Non a caso non entrano mai in classifica i libri di quei comici che sono tali nel senso nobile del termine, come ad esempio Alessandro Bergonzoni, che sta a casa a fare i compiti e quando esce ti porta il risultato delle sue ricerche.
Noi non siamo un paese colto. In Inghilterra, ogni volta che nasce un nuovo comico, un comico vero, questa cosa viene celebrata come una vittoria. I giornali ne parlano, il suo repertorio entra subito nel discorso culturale del paese. In Italia essere comici significa essere irrilevanti, a meno che uno non faccia business, programmi di grande successo. Ma è un gatto che si morde la coda: perché per arrivare a quel punto devi far ridere la gente con motivi di gregge, devi rinunciare ad ogni tecnica.
I personaggi che spesso entrano nell’immaginario collettivo, in Italia, si basano su materiale comico che dal punto di vista tecnico è irrisorio.
Quindi si può fare un serio lavoro critico anche sui comici…
Uno cosa che pochi sanno è che fra i comici esistono vere e proprie gerarchie, stabilite dai comici stessi: noi sappiamo chi è bravo e chi è pessimo.
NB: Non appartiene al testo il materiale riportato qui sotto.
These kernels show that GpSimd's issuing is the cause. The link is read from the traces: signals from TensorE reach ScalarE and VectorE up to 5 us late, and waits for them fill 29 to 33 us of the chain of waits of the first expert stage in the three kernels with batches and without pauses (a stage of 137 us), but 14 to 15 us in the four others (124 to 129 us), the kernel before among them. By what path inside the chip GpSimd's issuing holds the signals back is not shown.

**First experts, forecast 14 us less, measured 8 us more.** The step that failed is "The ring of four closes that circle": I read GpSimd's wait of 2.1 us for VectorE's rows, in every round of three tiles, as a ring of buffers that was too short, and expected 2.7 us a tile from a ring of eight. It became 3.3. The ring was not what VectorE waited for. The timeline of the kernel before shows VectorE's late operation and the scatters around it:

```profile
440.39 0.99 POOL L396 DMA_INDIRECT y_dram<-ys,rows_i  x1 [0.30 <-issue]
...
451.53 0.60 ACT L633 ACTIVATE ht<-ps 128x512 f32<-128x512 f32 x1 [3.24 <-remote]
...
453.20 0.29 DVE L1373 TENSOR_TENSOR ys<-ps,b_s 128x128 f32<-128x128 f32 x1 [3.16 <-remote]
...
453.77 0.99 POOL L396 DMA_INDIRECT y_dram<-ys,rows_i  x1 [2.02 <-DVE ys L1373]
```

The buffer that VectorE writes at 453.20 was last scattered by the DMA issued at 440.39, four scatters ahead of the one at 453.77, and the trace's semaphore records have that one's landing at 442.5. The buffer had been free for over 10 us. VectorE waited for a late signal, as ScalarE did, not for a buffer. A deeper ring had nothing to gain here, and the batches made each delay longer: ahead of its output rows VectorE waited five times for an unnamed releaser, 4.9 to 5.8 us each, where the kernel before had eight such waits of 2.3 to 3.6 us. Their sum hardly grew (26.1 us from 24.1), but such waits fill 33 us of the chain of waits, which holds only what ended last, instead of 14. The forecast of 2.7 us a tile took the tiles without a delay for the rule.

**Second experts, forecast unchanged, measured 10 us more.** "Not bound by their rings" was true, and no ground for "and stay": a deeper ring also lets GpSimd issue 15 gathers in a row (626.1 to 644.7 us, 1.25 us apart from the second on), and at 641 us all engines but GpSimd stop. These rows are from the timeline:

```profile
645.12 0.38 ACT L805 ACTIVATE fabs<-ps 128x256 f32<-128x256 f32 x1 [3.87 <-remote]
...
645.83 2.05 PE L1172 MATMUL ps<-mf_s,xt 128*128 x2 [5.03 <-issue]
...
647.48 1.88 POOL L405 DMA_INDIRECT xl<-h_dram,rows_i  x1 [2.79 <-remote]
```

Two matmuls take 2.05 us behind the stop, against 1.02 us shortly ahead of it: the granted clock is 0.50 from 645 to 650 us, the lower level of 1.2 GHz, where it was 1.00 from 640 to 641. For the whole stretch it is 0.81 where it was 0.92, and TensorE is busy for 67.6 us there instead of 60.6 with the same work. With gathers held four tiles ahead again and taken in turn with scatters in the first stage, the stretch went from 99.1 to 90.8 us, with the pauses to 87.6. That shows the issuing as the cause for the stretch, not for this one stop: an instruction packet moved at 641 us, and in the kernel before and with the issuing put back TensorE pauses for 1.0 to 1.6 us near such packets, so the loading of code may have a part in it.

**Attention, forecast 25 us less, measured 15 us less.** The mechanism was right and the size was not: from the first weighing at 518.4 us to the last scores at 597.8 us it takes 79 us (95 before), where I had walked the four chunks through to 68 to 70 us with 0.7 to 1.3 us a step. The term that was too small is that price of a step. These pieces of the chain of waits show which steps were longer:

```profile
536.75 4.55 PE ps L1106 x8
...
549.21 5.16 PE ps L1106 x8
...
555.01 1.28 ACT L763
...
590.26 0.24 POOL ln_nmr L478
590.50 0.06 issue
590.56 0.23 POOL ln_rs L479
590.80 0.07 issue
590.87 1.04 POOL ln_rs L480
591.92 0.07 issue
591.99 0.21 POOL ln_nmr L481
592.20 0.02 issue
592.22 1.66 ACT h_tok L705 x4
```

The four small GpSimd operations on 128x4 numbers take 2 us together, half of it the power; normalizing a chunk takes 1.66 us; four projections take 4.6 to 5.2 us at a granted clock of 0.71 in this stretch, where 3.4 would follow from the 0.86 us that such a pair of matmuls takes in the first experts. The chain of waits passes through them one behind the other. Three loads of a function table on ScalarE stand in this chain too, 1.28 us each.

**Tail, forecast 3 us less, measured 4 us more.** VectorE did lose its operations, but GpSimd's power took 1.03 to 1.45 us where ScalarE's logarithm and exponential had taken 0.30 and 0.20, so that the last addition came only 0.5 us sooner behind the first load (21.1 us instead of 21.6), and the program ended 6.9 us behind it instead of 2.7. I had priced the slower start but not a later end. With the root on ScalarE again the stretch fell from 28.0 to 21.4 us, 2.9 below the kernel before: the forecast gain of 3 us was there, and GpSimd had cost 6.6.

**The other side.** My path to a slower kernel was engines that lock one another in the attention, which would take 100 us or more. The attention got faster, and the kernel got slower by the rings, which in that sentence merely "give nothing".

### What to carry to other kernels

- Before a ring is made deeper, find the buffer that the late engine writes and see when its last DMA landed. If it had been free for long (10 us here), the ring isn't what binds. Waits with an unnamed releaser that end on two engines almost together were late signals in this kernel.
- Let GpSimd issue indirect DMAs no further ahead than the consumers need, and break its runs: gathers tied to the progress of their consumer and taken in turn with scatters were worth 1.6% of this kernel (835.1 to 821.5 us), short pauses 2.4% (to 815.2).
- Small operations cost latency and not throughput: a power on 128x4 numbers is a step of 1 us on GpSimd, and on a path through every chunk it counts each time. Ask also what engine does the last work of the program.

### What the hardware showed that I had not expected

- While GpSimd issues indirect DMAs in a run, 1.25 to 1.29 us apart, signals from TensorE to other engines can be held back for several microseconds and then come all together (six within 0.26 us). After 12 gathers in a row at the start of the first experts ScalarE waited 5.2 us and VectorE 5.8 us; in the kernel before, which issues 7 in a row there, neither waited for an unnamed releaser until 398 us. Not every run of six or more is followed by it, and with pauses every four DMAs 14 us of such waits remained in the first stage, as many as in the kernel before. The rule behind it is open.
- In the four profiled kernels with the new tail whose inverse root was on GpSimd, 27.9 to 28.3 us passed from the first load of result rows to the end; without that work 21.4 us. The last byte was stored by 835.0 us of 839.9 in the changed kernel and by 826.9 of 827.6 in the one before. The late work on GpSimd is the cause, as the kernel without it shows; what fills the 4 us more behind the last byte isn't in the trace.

Fra di noi tutti lo sanno.
Sappiamo chi fa i compiti a casa, chi è davvero meritevole in modo del tutto indipendente dal successo di pubblico, da quello che scrivono i giornali ecc.
Al riguardo, peraltro, va anche aggiunto che la maggior parte dei giornalisti non è in grado di giudicare i comici. Quando va bene li analizzano da un punto di vista teatrale, ma anche questo è sbagliato. Il comico va valutato rispetto a tutta la tradizione comica da cui proviene. Si ammette la specialità nel giornalismo sportivo e non in questo ambito, in questo mare magnum della comicità, non è incredibile?
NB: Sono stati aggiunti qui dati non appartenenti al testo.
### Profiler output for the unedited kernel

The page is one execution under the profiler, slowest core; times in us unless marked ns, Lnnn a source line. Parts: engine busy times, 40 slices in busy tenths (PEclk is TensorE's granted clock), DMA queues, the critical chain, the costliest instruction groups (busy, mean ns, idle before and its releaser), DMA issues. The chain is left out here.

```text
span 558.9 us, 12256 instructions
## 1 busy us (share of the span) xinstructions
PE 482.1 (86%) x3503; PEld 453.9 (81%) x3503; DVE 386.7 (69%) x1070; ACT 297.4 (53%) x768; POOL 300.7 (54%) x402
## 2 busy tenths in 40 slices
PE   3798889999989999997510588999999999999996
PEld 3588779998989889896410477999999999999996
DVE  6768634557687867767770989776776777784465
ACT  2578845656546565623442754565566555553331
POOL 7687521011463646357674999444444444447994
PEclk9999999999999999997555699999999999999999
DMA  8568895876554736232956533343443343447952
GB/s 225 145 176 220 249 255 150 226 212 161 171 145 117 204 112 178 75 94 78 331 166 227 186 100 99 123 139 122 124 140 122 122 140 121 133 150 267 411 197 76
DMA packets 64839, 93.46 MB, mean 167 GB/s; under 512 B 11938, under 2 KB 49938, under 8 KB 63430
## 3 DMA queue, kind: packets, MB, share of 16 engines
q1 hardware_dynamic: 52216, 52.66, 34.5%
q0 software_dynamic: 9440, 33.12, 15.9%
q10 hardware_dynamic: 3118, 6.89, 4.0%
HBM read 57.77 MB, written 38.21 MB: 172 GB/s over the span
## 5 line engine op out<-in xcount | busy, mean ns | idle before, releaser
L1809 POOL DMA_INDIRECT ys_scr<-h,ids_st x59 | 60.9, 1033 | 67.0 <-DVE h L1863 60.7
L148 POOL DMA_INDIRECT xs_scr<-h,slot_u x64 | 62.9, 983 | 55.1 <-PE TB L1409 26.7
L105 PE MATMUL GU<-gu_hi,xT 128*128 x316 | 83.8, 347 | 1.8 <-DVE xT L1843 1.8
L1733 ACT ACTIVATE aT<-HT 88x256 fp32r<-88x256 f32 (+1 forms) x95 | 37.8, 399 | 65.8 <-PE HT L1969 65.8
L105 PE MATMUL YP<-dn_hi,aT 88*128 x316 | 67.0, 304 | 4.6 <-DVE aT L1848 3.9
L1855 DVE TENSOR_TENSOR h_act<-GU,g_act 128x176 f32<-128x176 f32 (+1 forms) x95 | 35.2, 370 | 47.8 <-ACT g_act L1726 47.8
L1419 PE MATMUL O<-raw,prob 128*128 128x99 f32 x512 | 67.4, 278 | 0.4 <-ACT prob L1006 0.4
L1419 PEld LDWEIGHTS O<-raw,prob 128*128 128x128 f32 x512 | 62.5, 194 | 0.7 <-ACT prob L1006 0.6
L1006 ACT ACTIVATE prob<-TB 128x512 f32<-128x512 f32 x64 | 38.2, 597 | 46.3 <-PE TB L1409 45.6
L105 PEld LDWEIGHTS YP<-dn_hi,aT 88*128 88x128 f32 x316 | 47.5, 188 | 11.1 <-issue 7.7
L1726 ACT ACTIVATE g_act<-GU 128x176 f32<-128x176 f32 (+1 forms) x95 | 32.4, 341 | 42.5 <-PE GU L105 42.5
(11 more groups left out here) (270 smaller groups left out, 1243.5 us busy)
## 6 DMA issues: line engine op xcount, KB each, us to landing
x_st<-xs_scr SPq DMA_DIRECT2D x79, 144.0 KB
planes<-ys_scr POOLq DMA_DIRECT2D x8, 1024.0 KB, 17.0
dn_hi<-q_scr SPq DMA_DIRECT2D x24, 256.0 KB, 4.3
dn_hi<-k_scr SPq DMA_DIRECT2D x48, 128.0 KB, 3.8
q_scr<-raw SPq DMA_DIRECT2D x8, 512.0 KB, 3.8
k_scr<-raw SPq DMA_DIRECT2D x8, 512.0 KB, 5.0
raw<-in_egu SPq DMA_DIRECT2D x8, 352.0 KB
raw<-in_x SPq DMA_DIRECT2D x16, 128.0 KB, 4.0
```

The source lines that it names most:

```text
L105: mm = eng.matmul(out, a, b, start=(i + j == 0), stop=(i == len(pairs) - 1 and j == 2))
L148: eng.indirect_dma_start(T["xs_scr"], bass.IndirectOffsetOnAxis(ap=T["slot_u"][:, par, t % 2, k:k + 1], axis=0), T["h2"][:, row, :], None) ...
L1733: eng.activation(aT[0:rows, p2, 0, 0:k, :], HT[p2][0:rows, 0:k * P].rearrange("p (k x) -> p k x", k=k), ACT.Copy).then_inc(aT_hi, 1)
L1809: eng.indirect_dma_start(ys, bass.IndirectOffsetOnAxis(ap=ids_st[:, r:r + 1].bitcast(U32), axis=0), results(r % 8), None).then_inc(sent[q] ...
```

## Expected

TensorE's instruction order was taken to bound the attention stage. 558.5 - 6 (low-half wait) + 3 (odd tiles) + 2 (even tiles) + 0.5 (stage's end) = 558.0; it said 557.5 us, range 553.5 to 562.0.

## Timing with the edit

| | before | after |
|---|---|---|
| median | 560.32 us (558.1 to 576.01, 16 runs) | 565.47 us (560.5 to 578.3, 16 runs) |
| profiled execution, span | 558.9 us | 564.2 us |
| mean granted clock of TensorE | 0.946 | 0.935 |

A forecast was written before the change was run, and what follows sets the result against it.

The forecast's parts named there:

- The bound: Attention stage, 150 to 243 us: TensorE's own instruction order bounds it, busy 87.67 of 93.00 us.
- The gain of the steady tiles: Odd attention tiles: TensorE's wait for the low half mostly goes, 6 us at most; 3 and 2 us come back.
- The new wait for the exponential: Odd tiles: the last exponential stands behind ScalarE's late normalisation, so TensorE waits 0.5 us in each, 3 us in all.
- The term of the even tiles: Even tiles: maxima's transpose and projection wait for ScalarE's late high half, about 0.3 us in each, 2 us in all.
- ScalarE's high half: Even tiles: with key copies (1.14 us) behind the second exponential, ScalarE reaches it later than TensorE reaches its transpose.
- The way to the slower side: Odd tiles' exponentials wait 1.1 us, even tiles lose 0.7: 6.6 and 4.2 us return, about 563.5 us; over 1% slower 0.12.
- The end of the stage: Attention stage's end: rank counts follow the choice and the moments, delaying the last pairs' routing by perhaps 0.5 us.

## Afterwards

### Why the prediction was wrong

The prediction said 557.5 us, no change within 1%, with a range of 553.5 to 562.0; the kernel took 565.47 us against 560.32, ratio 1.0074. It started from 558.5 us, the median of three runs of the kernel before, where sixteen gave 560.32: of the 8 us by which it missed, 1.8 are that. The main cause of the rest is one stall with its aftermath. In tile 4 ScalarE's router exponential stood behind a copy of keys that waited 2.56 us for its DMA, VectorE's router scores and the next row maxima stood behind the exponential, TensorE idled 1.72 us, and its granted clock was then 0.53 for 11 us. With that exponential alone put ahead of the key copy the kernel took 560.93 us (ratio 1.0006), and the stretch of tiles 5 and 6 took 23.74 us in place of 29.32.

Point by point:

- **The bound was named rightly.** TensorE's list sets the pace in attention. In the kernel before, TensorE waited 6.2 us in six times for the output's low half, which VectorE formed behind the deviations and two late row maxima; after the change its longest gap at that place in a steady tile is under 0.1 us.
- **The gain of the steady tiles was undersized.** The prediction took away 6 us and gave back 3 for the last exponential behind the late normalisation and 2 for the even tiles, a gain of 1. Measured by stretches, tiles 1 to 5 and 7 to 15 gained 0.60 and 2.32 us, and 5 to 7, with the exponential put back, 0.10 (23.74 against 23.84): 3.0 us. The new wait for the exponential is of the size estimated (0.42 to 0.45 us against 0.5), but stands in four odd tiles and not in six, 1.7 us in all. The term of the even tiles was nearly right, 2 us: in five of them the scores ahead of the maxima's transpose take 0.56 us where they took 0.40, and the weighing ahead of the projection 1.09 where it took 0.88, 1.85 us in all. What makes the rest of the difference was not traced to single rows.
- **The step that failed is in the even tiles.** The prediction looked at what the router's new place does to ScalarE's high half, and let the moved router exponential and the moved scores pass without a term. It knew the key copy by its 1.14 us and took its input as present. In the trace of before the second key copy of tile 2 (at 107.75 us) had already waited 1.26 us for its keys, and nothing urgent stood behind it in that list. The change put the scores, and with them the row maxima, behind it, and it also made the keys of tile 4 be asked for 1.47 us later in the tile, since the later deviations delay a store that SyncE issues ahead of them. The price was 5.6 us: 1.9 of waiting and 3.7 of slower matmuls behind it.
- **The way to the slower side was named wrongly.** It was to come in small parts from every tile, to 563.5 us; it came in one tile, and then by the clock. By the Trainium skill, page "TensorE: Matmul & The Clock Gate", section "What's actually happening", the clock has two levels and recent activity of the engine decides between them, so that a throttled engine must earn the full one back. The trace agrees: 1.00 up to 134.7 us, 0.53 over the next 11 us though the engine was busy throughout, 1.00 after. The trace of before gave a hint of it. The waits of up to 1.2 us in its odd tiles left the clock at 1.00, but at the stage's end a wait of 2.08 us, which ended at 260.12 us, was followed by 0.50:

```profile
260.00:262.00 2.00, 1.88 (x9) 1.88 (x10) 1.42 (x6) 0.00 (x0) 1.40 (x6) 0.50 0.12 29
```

Io da questo punto di vista sono tranquillissimo: so che moltissime delle cose che faccio sono nuovissime, i comici vengono a vedere e rubacchiano maldestramente le tecniche nuove che io mi sono inventato a tavolino.
In definitiva io spero che questa pletora di libri dei comici serva a far sì che la gente si stufi, che incominci piano piano a capire chi vale e chi no.
Uno dei comici più grandi in Italia si chiama Maurizio Milani ed è quasi sconosciuto. E’ un genio, davvero. Eppure ha pubblicato un libro per la stessa casa editrice che pubblica tutti gli altri libri dei comici e per me è uno scandalo che nessun giornalista di grido lo abbia segnalato come grandissimo talento comico.
Sì, è vero, anche in TV si vede meno degli altri…
Proprio così.
Se lui è l’Everest gli altri sono una collinetta ciliegi, ma nessuno lo nota.
D’altra parte se “quelli che sono preposti a smistare il traffico” (giornalisti, critici, intellettuali) non hanno i metri giusti per poter giudicare è ovvio che l’andazzo sarà sempre quello.
(1 – continua)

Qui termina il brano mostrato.